I have managed condo's, co-ops, townhomes in NJ and now NC and I have seen so many documents read so many different ways.

Nonetheless, the board can restrict wiring on the exterior of the unit, but cannot prohibit you from repairing your airconditioner. If you get several AC repairmen to give you options, I am sure you can resolve this by hiding the wiring.
PitA
Posts: 311
Posted:
The EASIEST repair is to run new wiring on the building's exterior.

The PROPER repair is to run inside the wall(s) like the original.

The wiring is LOW VOLTAGE control type just like a doorbell's, except better grade 6 conductor 'bundled and wrapped'.

I do not believe your HOA will permit exterior and IMPROPER 'Rube Goldberg' type repair.

You may need a more experienced 'technician', ask the company to send out one of their installers.
PitA
Posts: 311
Posted:
Melissa,

I am an electrician (Industrial mostly). My bet is that the AC wiring is inside a PVC pipe. This may make it much easier to repair.
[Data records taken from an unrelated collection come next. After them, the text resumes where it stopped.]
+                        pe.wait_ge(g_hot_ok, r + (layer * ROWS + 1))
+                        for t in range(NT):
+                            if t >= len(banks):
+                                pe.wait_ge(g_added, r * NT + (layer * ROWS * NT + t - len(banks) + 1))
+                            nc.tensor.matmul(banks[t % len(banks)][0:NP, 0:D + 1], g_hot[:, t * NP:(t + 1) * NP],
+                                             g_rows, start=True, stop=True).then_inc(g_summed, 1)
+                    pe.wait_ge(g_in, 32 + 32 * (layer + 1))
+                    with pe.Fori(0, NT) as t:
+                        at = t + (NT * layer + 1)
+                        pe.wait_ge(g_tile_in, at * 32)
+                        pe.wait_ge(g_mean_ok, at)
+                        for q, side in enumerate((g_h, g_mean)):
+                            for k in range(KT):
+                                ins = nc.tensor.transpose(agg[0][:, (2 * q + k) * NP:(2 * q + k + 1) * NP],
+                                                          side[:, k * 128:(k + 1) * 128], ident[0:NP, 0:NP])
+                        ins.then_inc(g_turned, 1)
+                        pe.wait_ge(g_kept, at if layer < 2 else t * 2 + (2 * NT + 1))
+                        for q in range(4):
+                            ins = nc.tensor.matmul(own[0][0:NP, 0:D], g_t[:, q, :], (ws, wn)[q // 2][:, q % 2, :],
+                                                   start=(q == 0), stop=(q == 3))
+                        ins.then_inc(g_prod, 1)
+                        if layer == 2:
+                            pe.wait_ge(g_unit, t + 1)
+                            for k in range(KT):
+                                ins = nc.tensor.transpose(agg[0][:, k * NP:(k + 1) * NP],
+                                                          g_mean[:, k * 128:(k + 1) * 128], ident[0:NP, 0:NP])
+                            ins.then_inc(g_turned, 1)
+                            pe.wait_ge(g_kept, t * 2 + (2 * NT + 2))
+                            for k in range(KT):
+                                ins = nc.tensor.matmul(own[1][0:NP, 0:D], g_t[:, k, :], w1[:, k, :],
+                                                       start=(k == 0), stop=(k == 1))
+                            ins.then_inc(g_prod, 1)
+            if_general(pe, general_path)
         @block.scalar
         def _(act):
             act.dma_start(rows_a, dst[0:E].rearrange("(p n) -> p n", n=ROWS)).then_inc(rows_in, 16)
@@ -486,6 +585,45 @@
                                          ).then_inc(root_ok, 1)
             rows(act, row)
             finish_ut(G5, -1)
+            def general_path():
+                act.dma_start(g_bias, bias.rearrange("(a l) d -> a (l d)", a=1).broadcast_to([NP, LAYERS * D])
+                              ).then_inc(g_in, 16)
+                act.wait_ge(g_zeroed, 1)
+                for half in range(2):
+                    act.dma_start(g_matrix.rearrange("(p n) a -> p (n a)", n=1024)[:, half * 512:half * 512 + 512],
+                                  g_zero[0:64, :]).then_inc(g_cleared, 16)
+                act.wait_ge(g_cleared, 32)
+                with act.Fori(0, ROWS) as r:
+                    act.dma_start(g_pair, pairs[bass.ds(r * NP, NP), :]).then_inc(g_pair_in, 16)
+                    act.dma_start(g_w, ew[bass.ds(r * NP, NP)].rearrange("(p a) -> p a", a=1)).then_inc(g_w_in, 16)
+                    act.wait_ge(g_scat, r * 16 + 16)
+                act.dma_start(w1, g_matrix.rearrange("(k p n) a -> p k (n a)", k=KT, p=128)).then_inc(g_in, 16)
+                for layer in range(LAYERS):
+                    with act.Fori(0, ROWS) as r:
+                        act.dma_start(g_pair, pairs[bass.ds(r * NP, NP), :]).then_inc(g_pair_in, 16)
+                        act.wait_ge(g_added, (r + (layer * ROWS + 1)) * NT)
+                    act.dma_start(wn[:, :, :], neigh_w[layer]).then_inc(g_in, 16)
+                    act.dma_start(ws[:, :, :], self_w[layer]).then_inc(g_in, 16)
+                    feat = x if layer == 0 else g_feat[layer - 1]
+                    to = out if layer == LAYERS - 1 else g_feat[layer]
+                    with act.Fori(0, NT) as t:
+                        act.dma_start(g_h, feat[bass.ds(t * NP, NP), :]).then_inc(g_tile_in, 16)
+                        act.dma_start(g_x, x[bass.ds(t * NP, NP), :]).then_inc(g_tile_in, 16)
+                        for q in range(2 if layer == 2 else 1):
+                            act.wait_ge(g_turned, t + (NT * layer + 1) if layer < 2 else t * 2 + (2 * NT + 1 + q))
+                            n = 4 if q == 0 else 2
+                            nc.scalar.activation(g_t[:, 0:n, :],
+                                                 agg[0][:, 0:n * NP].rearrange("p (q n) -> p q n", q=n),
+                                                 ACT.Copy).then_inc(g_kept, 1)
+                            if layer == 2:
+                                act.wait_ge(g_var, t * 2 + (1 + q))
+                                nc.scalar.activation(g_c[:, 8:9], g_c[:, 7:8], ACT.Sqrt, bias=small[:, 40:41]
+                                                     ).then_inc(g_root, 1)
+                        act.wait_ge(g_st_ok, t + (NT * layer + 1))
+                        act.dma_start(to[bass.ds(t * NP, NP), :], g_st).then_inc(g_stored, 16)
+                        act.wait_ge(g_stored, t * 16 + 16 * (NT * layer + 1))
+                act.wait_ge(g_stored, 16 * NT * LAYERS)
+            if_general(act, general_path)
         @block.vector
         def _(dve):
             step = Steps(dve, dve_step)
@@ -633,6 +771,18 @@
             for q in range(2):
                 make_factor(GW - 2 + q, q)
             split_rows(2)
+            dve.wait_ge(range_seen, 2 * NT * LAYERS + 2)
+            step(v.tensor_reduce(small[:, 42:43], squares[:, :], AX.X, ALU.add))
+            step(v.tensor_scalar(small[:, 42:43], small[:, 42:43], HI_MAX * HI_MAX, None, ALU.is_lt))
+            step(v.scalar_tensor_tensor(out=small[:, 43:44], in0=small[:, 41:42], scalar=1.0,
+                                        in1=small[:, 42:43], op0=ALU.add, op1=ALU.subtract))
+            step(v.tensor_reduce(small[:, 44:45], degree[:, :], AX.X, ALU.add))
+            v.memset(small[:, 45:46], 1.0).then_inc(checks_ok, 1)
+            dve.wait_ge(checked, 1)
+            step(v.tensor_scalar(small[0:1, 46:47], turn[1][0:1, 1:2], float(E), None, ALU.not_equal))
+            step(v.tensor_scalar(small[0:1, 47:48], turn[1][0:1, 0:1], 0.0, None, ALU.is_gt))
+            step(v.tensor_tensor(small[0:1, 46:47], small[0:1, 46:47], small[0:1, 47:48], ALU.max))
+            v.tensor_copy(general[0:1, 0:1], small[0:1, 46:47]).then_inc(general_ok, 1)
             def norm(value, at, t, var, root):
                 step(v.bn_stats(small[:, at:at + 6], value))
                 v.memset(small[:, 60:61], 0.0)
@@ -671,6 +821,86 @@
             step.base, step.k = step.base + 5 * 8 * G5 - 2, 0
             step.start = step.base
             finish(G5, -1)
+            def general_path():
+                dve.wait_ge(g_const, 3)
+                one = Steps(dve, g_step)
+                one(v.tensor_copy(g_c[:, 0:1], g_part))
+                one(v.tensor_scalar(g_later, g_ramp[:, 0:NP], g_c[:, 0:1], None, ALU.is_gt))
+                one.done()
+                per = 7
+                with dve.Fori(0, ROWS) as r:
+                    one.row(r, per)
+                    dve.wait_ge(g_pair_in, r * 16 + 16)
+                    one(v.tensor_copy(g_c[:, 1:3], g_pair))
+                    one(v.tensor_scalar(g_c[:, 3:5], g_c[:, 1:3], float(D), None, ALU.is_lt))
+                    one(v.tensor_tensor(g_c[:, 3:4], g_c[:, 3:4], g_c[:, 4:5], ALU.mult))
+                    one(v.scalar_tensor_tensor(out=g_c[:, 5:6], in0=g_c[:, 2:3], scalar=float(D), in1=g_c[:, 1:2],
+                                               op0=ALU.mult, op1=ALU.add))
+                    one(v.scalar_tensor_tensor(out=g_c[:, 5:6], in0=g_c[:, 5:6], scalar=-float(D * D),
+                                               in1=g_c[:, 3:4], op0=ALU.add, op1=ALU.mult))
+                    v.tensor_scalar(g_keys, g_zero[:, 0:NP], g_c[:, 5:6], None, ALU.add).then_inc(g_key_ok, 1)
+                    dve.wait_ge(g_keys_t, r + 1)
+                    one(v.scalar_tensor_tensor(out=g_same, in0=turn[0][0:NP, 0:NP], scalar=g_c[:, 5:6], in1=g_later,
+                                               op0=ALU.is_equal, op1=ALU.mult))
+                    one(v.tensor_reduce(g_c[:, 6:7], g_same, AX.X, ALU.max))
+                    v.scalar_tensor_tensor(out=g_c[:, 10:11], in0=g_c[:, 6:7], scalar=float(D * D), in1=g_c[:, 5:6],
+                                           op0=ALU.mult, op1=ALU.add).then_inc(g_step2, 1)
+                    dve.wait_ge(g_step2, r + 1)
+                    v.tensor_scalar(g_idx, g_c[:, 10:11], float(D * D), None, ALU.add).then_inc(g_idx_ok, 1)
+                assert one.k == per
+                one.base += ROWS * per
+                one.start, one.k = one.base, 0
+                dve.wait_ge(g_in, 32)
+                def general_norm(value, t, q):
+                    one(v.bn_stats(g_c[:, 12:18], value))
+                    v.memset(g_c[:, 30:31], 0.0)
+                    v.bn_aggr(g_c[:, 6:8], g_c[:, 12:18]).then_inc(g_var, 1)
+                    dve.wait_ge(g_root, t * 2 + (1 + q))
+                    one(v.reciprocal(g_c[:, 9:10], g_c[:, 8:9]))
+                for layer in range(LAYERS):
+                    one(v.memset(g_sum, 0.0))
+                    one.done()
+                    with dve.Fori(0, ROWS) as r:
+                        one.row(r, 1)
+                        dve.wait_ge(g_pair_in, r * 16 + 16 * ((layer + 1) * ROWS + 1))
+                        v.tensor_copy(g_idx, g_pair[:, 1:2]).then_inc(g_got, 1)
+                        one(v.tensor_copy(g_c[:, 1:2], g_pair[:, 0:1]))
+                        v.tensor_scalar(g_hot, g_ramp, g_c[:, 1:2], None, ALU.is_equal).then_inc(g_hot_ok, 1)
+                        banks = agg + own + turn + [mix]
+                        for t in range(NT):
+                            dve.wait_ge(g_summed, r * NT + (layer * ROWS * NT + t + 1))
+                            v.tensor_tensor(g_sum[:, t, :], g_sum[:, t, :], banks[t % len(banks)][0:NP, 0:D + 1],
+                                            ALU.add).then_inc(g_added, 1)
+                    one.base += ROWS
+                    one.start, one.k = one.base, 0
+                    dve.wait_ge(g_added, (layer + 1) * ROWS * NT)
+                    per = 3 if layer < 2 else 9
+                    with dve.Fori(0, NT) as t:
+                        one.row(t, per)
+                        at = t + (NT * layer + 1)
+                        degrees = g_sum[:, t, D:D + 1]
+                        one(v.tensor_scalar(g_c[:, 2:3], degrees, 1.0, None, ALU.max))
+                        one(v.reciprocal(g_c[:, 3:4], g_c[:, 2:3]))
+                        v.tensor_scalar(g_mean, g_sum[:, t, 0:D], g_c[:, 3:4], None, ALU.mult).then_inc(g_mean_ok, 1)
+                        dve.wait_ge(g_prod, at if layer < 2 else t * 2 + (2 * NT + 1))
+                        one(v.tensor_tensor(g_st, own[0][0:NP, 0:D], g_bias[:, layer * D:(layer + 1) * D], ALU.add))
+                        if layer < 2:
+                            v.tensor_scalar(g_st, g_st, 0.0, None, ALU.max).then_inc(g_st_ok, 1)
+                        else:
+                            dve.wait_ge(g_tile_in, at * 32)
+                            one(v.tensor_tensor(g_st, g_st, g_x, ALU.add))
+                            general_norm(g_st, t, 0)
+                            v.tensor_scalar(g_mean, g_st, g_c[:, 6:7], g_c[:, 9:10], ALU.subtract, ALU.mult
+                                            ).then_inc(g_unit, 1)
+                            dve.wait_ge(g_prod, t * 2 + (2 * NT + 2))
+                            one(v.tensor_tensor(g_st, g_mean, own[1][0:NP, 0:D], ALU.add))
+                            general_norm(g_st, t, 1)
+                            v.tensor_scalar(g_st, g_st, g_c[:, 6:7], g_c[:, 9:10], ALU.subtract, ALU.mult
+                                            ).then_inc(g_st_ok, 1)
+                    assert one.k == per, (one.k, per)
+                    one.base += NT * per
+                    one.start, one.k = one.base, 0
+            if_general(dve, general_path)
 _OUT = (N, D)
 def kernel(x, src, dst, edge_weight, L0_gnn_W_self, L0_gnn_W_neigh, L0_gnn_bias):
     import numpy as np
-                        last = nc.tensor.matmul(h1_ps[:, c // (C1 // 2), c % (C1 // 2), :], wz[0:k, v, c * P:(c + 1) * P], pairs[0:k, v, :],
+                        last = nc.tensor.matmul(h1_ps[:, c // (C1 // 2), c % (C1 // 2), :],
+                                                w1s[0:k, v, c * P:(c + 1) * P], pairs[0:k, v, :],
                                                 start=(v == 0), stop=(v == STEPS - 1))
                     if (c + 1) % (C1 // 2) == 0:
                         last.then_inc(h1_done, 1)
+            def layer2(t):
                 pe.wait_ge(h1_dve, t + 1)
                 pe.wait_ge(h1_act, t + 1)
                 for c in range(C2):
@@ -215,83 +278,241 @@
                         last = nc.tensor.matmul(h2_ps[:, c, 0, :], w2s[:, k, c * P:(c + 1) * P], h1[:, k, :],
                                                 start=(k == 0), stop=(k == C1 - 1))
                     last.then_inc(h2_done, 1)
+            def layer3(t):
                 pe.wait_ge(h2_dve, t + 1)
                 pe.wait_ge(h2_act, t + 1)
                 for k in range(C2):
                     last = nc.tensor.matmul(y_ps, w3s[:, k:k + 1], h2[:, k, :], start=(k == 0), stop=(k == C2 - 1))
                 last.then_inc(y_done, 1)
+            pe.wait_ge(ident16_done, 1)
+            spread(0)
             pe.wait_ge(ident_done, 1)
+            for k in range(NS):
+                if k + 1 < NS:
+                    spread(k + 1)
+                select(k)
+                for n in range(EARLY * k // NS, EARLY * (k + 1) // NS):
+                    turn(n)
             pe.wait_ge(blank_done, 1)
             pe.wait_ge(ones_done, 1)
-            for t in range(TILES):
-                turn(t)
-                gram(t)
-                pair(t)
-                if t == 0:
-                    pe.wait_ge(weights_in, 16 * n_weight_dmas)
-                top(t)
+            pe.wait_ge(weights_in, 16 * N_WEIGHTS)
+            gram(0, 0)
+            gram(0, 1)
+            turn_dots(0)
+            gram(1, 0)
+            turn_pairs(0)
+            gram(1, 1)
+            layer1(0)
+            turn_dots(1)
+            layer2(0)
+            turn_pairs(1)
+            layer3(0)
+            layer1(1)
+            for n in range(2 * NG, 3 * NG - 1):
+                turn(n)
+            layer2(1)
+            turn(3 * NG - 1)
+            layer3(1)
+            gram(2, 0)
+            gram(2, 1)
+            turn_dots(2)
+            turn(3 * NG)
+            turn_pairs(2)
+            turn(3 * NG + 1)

Unless the OP is referring to a 'mini-split' ductless system the wire in question is merely the low voltage thermostat/control wiring and most likely would NOT be in any conduit.

ps. ? do you never tire ?

TimB4 (Tennessee)
Posts: 21,061
Posted:
Old Thread reactivated for the purpose of posting spam.
PitA
Posts: 311
Posted:
oops

have to check date of original post

GenoS (Florida)
Posts: 4,276
Posted:
SuraiyaA

This thread is 13 years old!

It was already revived once for the purpose of spamming.

PLEASE start another thread.
GeorgeS21 (Florida)
Posts: 3,808
Posted:
I recall working on the main BOQ HVAC onboard NAS Cubi Point - chilled water system.

No parts available for HVAC locally.